Care, Custody or Control
An expression common to liability insurance contracts. It refers to exclusion in the policy eliminating coverage for damage to property of others that is in the insured’s "care, custody, or control." The insured has a bailee relationship to the property, in other words, making the insured liable for the care of the property beyond damage caused by negligence.
Certificate of Insurance
A written description of insurance in effect as of the date and time of the certificate. The certificate does not ordinarily confer any rights on the holder, i.e., the issuing insurer does not promise to inform the holder of change in or cancellation of coverage.
Claim Expense
The expense of adjusting a claim, such as investigation and attorneys’ fees. It does not include the cost of the claim itself.
Claims-Made Coverage
A type of liability insurance that responds only to claims for injury or damage that are brought (to the insurer) during the policy period (or during a designated extended reporting period beyond expiration). This development was in response to "long tail" claims, such as those related to asbestosis injury, carrying over many years and multiple layers of coverage limits. However, most public liability policies are written on an "occurrence" basis, covering injury or damage occurring during the policy period even if a claim is brought months or even years later. California statute of limitations is ten years.
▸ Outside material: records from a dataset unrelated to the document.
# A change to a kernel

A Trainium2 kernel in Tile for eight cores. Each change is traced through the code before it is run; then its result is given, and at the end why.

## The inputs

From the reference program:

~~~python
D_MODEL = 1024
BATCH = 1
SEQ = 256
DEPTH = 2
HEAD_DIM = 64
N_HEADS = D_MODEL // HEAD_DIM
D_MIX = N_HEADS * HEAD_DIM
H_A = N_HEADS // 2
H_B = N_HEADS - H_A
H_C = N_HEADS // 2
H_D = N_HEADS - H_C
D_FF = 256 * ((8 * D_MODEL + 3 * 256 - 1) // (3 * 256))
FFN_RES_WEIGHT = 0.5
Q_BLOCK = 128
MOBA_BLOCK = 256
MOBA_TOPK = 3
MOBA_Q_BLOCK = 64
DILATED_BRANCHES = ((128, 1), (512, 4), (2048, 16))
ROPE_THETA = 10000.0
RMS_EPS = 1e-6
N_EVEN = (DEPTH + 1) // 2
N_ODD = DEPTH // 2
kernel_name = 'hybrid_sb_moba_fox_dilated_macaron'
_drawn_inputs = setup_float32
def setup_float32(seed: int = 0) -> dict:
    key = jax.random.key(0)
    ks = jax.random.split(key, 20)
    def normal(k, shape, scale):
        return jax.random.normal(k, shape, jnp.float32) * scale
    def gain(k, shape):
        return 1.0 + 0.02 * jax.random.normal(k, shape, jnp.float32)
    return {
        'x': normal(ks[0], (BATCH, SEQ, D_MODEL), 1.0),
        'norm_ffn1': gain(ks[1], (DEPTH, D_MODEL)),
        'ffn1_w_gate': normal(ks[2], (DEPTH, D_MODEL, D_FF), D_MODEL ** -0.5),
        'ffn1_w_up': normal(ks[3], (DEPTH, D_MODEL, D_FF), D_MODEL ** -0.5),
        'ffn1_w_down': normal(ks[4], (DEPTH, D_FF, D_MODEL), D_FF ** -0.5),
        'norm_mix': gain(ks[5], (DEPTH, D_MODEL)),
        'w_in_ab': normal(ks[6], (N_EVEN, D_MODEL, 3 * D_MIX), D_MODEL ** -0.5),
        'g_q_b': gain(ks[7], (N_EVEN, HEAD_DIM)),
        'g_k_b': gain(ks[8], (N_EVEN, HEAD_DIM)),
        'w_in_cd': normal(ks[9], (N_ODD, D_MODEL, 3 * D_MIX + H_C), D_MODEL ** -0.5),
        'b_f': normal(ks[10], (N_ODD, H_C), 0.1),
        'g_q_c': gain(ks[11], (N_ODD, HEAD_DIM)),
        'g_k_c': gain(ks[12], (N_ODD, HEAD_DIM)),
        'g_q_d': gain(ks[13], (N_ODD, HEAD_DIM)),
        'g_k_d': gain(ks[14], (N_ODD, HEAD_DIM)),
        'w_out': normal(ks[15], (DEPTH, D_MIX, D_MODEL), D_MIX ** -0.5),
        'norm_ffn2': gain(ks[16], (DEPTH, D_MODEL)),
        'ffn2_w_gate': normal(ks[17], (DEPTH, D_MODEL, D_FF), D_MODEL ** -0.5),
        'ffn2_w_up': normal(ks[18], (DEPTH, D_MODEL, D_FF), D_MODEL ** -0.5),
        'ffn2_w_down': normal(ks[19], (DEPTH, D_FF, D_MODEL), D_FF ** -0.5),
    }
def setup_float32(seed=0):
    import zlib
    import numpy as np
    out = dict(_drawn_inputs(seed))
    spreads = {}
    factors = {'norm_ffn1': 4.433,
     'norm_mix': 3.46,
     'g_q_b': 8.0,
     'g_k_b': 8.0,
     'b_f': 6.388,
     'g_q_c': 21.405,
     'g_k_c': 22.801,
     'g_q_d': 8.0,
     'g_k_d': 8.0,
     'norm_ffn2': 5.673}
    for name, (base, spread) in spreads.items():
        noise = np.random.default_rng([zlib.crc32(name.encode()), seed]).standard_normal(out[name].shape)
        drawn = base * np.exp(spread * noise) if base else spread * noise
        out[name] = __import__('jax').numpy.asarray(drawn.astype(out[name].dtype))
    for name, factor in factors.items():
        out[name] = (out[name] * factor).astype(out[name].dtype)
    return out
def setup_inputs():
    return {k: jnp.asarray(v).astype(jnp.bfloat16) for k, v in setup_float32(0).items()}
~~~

Co-Insurance Clause Explaination of Co-Insurance
Co-insurance is an arrangement by which the insured, in consideration of a reduced rate, agrees to carry an amount of insurance equal to a percentage of the total value of the property insured.
An example is if you have guaranteed to carry insurance up to 80% or 90% of the value of your building and/or contents, whatever the case may be. If you don't, the company pays claims only in
proportion to the amount of coverage you do carry. The following equation is used to determine what amount may be collected for partial loss:
Amount of Insurance Carried x Loss = Payment
Amount of Insurance that Should be Carried
Example A
Mr. Right has an 80% co-insurance clause and the following situation:
- $100,000 building value
- $ 80,000 insurance carried
- $ 10,000 building loss
By applying the equation for determining payment for partial loss, the following amount may be
collected:
$80,000 x $10,000 = $10,000
-------
$80,000
Mr. Right recovers the full amount of his loss because he carried the coverage specified in his co- insurance clause.
Example B
Mr. Wrong has an 80% co-insurance clause and the following situation:
- $100,000 building value
- $ 70,000 insurance carried
- $ 10,000 building loss
By applying the equation for determining payment for partial loss, the following amount may be collected:
$70,000 x $10,000 = $8,750
-------
$80,000
Mr. Wrong's loss of $10,000 is greater than the company's limit of liability under his co-insurance clause. Therefore, Mr. Wrong becomes a self-insurer for the balance of the loss-- $1,250.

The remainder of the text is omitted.